The answer to your original question before you edited it was this simple query with MAX
with GROUP BY
:
SELECT
OrderId,
MAX(Code) AS Code
FROM yourtable
GROUP BY OrderId
ORDER BY OrderId;
If according to your new requirements further columns should be selected, we could use the above query as subquery with JOIN
:
SELECT
y.OrderId,
y.Code,
y.Val
FROM yourtable y
INNER JOIN (
SELECT
OrderId,
MAX(Code) AS Code
FROM yourtable
GROUP BY OrderId
) AS sub ON y.OrderId = sub.OrderId
AND y.Code = sub.Code
ORDER BY y.OrderId;
But this becomes long and bad to read.

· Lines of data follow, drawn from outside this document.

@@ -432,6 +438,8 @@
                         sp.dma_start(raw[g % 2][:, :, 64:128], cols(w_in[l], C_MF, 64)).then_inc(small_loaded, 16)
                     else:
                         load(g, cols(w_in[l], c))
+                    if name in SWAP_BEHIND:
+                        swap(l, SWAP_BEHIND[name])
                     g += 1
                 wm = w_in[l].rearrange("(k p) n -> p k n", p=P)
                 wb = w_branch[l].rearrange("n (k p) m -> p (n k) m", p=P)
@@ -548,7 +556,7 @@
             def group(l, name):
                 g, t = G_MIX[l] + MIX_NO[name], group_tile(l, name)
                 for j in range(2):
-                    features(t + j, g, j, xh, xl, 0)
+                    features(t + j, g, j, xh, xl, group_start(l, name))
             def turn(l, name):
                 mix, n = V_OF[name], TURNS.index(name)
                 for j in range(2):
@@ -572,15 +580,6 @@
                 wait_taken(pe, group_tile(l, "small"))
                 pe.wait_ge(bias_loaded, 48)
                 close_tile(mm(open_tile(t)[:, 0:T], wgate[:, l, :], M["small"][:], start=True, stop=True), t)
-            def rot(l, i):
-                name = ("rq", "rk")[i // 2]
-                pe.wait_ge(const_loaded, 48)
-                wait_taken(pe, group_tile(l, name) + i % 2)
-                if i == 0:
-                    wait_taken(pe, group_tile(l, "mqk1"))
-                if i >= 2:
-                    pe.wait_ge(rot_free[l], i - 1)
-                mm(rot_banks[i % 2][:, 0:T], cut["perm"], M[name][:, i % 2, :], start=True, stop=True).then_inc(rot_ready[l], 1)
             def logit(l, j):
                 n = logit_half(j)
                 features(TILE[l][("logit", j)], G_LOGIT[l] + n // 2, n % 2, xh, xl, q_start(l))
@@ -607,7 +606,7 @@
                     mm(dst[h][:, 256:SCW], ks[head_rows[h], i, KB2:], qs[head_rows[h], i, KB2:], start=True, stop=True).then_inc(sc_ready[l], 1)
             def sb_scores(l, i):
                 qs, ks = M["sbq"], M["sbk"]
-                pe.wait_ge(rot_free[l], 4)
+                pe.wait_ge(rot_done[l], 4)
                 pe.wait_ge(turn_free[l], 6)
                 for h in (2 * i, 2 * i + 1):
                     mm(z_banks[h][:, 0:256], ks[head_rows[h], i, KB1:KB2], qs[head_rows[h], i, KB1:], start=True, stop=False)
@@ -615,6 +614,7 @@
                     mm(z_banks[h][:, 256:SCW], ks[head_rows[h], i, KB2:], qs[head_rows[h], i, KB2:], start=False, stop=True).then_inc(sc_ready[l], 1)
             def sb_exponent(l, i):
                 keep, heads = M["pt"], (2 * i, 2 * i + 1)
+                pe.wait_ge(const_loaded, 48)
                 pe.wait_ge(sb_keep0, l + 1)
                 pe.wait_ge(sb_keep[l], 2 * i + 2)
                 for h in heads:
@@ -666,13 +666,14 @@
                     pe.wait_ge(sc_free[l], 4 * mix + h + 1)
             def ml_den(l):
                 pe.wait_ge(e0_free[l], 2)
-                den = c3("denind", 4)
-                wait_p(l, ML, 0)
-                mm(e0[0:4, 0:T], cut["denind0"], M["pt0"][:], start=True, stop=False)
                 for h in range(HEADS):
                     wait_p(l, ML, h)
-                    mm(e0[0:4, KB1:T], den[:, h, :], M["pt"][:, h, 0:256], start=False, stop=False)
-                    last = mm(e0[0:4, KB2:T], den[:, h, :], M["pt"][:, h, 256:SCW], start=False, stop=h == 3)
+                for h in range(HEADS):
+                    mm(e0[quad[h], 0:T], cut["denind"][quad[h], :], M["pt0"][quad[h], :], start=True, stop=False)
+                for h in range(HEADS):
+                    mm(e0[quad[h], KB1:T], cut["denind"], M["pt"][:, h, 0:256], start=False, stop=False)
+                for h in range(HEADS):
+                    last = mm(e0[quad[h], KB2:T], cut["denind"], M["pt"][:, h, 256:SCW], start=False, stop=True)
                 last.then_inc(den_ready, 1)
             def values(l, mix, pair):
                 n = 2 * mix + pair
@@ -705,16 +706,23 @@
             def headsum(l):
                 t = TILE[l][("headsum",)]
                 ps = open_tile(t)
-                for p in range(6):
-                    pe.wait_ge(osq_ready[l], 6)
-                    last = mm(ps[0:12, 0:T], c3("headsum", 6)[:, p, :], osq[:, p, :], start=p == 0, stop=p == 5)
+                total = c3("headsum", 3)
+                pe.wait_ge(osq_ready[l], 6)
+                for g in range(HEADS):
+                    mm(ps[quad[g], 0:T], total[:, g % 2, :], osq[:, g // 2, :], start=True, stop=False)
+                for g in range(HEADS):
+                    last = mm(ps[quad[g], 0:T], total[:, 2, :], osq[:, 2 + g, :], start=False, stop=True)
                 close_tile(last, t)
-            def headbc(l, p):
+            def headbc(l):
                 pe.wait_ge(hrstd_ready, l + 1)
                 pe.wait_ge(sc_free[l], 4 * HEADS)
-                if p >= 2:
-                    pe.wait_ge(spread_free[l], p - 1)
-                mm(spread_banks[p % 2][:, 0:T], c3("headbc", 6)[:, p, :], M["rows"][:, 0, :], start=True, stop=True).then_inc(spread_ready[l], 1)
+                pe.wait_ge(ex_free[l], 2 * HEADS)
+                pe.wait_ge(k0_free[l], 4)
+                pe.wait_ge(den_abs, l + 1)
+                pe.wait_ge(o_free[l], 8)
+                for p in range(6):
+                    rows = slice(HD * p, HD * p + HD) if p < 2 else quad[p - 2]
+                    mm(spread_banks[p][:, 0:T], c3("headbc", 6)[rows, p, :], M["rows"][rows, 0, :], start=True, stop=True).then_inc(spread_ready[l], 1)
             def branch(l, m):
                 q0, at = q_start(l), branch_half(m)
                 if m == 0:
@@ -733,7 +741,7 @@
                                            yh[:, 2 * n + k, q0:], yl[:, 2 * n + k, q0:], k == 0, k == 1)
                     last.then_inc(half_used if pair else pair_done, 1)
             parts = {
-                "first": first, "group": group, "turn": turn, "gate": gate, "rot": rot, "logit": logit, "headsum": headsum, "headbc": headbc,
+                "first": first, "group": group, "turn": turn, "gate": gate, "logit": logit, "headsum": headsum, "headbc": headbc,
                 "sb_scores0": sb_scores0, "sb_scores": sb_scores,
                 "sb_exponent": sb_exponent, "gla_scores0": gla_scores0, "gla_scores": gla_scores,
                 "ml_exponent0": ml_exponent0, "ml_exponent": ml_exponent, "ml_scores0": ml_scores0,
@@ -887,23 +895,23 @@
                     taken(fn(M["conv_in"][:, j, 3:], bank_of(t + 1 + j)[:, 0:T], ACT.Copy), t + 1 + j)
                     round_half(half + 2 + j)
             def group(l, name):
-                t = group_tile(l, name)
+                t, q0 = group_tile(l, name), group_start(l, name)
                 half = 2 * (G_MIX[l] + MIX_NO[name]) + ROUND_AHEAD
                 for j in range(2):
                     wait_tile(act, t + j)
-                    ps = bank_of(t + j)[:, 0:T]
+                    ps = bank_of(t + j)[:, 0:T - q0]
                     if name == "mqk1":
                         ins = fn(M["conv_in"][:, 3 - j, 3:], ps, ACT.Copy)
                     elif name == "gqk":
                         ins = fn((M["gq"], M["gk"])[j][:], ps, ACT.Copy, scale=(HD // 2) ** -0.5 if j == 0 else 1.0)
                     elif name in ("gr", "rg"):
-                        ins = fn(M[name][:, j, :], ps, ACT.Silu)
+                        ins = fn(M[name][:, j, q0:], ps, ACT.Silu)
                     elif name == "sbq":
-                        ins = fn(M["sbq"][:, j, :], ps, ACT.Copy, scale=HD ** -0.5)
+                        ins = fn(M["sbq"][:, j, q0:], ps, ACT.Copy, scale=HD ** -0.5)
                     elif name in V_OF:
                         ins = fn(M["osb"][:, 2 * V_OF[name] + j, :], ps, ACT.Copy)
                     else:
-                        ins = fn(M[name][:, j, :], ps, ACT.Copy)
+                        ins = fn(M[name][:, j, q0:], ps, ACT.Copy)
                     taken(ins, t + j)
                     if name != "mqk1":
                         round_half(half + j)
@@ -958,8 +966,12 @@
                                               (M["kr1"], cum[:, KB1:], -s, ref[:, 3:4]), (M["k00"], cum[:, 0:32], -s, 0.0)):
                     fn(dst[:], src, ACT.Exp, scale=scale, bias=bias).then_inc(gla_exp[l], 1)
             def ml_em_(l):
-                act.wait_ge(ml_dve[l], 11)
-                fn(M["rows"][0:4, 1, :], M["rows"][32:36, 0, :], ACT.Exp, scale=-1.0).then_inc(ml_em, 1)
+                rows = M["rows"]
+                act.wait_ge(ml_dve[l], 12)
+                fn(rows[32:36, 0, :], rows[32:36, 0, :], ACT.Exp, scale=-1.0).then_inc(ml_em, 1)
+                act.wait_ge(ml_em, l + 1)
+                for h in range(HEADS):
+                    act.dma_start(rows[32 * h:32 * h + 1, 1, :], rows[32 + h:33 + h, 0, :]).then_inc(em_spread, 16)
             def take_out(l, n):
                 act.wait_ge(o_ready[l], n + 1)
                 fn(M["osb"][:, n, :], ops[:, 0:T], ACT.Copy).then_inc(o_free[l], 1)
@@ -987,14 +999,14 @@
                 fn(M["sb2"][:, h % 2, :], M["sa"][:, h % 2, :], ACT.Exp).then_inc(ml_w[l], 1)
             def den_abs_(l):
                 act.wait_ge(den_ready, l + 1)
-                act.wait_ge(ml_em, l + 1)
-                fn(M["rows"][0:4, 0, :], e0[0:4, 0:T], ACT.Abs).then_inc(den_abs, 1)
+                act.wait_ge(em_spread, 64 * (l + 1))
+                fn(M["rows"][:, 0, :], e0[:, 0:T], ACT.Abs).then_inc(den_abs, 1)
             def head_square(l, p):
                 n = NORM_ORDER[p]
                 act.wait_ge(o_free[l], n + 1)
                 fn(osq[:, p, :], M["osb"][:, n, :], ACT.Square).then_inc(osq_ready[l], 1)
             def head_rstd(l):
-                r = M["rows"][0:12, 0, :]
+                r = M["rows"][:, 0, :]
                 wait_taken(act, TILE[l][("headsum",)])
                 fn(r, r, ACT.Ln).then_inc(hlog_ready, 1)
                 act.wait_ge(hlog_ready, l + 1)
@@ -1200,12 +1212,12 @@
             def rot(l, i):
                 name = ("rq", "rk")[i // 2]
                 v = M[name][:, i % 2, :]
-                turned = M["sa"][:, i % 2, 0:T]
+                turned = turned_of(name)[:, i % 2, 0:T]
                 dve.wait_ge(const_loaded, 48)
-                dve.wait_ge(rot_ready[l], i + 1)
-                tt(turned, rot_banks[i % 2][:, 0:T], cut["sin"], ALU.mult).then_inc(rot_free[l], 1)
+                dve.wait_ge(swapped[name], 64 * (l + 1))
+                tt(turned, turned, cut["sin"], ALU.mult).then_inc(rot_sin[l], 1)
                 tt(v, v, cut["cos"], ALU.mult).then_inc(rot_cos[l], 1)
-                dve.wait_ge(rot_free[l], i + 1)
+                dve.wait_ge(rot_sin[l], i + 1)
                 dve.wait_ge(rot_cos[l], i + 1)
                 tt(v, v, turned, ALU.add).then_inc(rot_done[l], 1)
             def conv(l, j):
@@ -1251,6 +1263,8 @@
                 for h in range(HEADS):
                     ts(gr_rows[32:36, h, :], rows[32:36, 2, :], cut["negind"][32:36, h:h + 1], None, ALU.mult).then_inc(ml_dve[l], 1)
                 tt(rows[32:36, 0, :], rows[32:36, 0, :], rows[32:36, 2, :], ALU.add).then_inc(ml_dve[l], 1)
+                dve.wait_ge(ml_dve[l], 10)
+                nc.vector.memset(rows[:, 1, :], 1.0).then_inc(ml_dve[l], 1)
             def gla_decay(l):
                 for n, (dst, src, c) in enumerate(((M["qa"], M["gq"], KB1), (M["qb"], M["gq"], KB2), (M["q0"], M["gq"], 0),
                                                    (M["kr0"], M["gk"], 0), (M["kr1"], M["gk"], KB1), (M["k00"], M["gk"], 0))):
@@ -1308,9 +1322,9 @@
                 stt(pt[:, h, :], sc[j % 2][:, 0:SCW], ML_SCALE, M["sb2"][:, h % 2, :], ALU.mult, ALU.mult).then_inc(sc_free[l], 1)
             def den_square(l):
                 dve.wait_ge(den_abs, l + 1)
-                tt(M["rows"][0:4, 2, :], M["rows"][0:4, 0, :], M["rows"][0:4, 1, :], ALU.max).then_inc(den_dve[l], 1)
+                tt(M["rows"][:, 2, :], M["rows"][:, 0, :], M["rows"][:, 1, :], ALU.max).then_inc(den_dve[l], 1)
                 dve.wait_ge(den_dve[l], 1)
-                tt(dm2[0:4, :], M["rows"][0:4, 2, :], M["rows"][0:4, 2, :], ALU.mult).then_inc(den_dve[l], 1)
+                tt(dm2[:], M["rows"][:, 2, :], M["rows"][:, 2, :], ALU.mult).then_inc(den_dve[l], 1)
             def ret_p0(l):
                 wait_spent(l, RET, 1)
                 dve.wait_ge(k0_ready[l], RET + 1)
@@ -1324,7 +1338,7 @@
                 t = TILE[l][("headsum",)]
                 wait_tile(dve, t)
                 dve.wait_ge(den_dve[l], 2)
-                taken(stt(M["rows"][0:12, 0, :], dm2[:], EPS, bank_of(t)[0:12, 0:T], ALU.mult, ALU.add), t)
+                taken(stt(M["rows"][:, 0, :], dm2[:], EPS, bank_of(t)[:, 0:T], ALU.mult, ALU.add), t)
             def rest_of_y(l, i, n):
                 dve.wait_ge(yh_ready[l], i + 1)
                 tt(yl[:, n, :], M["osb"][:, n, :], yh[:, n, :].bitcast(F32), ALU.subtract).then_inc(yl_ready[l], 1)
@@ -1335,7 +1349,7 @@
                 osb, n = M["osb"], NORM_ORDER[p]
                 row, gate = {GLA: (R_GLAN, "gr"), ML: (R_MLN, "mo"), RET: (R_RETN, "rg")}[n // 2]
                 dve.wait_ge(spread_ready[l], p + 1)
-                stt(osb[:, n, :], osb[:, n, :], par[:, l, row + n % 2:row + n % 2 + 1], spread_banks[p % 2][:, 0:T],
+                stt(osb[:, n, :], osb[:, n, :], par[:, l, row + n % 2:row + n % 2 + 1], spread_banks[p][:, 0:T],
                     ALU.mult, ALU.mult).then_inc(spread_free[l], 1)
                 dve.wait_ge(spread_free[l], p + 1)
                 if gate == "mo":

Therefore using a window function should be prefered.
But there is another possible issue which should be solved:
We should be careful with this simple MAX
or ROW_NUMBER
ideas if lots of codes per OrderId can appear because the above query will for example fetch Code2
, not Code10
as highest code if both appear. That's because it's a string, not a number.

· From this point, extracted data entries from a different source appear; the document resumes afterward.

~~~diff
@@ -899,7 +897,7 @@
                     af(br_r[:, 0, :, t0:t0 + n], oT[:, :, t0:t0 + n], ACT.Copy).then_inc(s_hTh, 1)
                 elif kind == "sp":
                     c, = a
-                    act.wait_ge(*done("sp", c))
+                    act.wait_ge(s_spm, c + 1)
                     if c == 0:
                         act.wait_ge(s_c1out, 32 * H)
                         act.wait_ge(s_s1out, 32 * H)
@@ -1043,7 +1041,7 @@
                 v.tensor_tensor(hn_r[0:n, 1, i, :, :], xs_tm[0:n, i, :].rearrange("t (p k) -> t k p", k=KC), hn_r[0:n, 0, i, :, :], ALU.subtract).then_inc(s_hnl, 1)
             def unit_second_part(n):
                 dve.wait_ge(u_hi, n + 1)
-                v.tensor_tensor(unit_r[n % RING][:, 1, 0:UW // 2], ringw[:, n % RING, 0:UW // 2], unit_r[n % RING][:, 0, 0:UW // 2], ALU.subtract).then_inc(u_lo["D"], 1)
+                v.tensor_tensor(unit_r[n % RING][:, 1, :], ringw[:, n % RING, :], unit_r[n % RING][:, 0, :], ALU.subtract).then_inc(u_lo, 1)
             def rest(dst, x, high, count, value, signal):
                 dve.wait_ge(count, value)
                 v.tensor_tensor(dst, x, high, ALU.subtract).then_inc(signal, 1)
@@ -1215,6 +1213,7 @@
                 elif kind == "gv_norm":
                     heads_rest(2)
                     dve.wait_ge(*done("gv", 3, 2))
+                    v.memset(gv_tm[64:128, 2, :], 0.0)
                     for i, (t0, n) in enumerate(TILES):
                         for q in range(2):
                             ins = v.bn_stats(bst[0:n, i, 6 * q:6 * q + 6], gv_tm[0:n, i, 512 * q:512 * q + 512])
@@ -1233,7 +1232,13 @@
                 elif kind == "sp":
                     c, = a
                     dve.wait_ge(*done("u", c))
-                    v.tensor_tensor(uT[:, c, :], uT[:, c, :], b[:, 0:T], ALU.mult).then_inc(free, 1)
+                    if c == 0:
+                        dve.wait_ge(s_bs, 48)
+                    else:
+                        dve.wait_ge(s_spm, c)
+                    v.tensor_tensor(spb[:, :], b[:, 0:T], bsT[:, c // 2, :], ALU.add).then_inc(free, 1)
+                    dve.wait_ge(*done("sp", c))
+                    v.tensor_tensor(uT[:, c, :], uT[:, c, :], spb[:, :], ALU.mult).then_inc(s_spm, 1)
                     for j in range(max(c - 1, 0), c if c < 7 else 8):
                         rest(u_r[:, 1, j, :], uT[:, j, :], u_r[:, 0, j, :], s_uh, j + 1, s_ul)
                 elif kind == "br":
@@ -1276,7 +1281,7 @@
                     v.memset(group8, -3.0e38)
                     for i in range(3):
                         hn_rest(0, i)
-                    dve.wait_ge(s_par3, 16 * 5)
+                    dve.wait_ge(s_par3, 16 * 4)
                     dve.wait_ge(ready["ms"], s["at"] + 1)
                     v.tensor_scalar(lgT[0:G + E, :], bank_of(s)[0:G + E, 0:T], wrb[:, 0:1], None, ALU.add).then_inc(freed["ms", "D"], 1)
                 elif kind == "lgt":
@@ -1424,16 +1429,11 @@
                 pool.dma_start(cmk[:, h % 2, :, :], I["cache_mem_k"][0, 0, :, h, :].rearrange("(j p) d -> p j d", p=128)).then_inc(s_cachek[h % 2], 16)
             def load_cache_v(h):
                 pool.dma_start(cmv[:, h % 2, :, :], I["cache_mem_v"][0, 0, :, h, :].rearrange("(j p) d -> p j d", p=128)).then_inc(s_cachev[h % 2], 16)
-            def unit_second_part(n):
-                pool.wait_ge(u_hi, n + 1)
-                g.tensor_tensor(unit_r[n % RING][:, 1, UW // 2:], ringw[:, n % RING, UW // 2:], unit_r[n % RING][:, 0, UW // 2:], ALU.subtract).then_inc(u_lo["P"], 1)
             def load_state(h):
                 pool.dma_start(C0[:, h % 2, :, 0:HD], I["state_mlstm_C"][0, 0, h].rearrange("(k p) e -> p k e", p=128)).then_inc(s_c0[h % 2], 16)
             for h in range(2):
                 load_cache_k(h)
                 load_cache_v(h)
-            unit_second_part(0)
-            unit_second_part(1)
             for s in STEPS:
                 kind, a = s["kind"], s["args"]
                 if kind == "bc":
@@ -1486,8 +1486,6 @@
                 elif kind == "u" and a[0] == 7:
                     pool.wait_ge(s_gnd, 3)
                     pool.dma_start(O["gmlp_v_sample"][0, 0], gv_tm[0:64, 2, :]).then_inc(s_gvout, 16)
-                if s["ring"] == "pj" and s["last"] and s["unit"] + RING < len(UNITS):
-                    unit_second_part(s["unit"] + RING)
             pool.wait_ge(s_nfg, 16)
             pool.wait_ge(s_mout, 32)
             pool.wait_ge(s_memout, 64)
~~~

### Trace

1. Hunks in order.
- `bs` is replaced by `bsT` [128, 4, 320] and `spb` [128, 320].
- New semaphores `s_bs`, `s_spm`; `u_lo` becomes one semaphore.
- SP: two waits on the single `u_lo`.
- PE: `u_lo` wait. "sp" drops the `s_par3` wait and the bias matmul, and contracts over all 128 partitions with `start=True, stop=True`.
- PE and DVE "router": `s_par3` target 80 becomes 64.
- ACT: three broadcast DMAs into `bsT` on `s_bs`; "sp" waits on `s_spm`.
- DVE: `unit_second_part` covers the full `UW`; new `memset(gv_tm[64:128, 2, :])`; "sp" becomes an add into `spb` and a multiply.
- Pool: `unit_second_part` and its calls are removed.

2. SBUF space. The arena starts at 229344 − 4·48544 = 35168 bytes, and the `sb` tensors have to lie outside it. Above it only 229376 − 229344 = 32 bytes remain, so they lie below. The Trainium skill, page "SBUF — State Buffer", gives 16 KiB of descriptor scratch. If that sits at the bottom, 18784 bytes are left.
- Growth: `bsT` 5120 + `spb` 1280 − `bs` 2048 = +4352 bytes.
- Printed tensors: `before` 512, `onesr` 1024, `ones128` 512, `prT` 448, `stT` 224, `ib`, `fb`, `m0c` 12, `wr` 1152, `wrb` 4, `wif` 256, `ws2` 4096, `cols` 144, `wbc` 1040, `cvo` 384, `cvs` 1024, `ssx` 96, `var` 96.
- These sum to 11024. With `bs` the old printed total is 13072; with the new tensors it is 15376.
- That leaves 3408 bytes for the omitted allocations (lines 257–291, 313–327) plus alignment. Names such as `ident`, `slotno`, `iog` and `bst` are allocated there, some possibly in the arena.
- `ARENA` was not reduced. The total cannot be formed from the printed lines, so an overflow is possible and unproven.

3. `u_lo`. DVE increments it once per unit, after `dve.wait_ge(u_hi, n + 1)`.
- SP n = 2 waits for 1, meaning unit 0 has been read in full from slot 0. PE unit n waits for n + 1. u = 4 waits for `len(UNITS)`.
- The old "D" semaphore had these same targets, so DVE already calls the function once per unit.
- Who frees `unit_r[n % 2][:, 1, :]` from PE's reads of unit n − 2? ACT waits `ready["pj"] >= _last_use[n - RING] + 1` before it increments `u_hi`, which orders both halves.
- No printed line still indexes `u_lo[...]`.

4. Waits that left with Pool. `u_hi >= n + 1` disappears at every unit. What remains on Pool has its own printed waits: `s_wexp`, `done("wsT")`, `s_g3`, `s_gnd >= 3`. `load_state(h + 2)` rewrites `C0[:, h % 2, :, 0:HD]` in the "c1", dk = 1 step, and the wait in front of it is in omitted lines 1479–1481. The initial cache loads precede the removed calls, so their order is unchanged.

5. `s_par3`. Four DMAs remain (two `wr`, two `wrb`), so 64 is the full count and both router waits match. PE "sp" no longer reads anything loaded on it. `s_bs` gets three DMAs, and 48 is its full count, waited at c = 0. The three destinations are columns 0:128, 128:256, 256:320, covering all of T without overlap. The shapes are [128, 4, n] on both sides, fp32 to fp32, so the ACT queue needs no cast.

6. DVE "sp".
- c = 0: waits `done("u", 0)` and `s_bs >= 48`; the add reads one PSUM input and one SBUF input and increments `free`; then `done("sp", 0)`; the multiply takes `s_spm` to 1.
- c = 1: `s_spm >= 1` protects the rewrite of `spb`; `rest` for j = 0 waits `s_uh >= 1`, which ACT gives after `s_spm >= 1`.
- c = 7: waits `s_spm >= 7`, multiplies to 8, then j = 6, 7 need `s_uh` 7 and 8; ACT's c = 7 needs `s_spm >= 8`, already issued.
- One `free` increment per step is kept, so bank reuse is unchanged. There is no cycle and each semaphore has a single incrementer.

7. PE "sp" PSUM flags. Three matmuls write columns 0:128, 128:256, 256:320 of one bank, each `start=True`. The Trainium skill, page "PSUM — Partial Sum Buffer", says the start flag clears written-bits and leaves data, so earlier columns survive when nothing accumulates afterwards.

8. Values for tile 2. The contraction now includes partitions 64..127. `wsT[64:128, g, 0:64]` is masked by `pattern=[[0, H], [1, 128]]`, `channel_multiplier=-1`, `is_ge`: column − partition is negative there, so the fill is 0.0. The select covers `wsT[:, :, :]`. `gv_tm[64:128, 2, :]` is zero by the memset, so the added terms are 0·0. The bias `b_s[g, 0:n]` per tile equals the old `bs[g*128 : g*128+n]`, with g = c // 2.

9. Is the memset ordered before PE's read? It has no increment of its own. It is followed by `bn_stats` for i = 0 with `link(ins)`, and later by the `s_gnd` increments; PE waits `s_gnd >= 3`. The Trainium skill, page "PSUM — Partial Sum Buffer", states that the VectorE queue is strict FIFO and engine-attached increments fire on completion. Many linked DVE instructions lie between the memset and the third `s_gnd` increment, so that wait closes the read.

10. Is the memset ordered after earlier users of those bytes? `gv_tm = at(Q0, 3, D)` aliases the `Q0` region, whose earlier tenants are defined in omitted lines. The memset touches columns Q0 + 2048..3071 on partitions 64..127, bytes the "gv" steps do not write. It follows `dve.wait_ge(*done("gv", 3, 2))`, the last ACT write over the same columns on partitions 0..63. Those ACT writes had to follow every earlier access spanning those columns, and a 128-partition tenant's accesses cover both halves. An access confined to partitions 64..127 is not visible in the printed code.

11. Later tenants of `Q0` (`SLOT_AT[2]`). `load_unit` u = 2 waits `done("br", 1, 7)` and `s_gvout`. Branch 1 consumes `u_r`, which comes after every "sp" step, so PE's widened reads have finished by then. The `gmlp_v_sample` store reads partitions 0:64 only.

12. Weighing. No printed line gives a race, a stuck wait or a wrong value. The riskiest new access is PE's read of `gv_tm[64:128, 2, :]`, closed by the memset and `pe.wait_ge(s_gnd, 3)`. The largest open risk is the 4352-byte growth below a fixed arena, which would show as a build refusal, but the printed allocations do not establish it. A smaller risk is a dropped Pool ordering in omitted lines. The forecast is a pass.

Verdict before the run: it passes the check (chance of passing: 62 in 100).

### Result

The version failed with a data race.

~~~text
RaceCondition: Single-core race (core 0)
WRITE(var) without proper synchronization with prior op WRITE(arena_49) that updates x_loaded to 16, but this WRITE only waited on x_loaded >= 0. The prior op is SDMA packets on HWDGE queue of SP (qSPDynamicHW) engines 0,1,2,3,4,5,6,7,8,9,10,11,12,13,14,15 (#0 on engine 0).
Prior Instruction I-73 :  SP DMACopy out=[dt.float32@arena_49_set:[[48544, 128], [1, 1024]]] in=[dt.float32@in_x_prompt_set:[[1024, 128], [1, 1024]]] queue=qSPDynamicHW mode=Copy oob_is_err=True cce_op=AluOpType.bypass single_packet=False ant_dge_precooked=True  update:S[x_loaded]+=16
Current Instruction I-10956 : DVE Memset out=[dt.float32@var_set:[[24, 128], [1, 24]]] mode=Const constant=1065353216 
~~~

I guess that's not intended. We can fix this issue by finding out the highest number after the word code
. So we could do something like this here, using SUBSTRING
and ROW_NUMBER
:
SELECT orderId, code, val
FROM (
SELECT
orderId, code, val,
ROW_NUMBER() OVER
(PARTITION BY orderId
ORDER BY CAST(SUBSTRING(Code,5,LEN(code)-4) AS INT) DESC) row_num
FROM yourtable
) Orders
WHERE row_num = 1;
Thus, Code10
will be taken rather than Code2
.
We can replicate these things here: db<>fiddle
The idea with the longer query is also shown in the fiddle, but as said this is unhandy and bad to read, so I don't recommend it.